With 600,000 people living above the aquifer, careless disposal of even small amounts of hazardous waste adds up, Hanson said. By making it easy to find drop-off and mail-in locations, the directory aims to change people’s behavior. Phone numbers and maps are included for vendors in Spokane, Stevens and Lincoln counties. Disposal fees are required for some products.

The directory was created with cooperation from nine different city, county and state agencies and nonprofits.

“This will help us out a lot,” said Mike LaScuola, environmental health specialist for the Spokane Regional Health District, which was one of the collaborators. “The more we keep waste disposal in the forefront, the less cleanup is needed at the end of dead-end roads.”

His agency fields frequent calls about improper hazardous waste disposal.
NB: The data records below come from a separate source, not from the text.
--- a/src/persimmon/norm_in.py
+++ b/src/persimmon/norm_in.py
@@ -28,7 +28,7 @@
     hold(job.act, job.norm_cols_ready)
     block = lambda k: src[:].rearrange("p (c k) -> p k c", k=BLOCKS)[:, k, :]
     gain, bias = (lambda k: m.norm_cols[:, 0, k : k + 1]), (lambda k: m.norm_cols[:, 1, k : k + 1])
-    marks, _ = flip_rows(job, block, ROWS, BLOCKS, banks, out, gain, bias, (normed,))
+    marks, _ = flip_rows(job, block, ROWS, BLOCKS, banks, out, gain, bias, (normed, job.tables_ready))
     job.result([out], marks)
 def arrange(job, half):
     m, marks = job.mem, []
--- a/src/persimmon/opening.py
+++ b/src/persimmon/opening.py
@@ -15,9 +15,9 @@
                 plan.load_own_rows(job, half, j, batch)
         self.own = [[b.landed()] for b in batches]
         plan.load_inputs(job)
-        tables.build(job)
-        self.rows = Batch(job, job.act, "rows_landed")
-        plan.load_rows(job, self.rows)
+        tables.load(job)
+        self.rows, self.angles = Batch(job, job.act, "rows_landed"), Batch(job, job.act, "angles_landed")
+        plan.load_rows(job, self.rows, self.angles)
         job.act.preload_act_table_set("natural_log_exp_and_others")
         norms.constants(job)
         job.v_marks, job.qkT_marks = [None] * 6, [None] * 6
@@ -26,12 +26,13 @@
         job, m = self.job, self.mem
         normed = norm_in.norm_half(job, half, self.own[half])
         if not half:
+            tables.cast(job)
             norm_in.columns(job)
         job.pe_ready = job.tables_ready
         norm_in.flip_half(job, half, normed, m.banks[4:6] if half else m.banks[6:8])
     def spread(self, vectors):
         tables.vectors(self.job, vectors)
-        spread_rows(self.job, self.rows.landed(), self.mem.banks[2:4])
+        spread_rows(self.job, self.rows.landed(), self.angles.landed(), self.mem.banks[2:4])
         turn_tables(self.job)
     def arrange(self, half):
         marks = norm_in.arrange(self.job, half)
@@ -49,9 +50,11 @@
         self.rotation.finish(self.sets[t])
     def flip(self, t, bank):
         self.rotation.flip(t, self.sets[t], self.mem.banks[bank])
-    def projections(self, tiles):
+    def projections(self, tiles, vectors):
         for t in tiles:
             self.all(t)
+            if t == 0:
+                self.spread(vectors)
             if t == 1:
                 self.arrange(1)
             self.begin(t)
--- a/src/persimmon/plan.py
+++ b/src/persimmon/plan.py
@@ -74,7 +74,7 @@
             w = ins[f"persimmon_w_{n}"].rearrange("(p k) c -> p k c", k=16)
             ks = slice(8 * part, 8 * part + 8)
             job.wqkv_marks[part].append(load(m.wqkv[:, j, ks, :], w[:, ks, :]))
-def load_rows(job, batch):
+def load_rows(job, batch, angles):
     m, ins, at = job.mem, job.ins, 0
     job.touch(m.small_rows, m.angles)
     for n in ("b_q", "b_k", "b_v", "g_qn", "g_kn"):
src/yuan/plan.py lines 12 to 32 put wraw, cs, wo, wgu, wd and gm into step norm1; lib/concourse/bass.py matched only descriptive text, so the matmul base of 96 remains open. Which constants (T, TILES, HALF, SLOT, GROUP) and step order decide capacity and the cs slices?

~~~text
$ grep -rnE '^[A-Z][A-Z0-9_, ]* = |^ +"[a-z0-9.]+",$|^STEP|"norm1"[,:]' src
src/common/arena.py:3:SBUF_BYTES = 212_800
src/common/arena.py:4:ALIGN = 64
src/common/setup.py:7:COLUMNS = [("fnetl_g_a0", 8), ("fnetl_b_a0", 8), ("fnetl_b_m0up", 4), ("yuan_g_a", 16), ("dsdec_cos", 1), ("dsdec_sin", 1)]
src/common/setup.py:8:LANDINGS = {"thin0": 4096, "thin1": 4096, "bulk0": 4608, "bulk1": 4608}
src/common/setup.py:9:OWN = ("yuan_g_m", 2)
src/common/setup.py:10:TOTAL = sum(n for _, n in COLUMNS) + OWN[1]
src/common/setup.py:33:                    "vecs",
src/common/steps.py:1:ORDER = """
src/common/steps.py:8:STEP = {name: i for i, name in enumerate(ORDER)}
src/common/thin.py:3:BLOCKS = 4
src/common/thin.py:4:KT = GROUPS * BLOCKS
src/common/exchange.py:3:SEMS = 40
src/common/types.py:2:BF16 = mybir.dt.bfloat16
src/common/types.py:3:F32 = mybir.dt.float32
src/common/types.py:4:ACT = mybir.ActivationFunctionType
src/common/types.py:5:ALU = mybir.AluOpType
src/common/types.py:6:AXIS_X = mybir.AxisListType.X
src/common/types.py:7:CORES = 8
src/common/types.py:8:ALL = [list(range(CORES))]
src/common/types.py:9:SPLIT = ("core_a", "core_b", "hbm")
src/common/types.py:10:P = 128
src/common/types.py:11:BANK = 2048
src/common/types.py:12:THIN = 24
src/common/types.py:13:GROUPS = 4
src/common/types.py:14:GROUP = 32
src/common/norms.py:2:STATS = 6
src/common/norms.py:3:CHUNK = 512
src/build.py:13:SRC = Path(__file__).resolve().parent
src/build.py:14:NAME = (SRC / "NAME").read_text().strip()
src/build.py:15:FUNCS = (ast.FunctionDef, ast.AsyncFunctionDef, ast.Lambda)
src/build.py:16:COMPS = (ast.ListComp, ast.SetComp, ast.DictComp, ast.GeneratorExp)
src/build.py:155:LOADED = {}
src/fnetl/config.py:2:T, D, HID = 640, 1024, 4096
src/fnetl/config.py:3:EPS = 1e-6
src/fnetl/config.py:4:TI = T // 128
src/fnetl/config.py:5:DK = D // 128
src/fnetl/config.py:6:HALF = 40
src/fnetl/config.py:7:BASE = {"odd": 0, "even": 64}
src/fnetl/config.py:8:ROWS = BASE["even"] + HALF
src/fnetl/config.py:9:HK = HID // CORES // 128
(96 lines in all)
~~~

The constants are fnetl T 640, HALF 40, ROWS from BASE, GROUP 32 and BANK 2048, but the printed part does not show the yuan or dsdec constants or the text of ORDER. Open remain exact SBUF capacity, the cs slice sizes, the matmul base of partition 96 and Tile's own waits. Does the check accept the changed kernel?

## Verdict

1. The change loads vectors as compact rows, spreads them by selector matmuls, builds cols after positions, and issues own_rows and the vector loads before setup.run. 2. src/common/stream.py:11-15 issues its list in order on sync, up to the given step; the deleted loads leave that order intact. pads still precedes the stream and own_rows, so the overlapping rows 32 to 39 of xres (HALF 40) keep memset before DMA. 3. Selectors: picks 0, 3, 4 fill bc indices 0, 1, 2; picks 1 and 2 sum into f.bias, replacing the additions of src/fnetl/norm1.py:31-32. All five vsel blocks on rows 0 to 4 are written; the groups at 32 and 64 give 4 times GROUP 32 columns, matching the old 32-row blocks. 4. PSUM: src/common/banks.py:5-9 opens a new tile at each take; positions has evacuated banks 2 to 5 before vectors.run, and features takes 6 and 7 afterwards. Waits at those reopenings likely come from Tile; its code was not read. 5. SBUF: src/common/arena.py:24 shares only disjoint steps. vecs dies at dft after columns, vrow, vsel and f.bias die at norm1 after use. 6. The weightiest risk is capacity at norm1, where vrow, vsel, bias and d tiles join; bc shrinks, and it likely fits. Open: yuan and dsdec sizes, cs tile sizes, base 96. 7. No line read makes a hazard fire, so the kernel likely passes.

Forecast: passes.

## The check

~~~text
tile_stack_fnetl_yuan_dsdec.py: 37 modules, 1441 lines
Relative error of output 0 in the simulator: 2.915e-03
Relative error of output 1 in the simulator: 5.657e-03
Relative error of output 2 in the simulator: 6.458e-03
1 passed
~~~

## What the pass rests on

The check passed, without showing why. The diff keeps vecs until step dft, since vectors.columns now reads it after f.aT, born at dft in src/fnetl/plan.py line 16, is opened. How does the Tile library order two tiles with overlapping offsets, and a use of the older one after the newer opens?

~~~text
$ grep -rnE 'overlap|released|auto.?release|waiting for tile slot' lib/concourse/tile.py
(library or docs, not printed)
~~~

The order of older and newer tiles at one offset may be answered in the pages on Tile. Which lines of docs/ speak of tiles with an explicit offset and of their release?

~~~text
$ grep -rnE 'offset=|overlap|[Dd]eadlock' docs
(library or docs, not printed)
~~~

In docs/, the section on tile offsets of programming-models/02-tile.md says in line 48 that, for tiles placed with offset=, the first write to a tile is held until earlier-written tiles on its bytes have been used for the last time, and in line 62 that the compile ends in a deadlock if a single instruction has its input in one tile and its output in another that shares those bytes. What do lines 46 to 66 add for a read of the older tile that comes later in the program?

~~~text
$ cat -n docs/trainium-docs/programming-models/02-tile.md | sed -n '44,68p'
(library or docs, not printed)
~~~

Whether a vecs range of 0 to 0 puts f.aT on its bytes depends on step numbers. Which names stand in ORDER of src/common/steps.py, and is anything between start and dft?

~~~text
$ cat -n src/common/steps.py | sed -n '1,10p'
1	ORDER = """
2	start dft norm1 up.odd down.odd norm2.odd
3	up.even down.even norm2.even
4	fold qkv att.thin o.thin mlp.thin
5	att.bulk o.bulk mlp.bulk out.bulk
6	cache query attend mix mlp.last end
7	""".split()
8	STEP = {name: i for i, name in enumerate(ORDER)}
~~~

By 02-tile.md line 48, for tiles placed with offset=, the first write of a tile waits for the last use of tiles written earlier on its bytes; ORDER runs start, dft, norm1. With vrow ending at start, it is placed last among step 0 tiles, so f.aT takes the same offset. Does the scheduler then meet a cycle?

Each fall, the district is contacted by people concerned about their neighbors draining chemically treated water from swimming pools into alleys, for example.

Automotive fluids is another common area of abuse, with hobby mechanics spreading used motor oil on driveways for dust control or pouring fluids into the weeds behind their shop.

“People see roads being oiled, and they think their waste oil can be disposed of in a similar manner,” LaScuola said. Professional dust control application requires a permit and a less toxic form of oil.

“For the most part, these are areas that are very confusing to the public when they don’t have direction,” he said. “They need to know the proper way to take care of things.”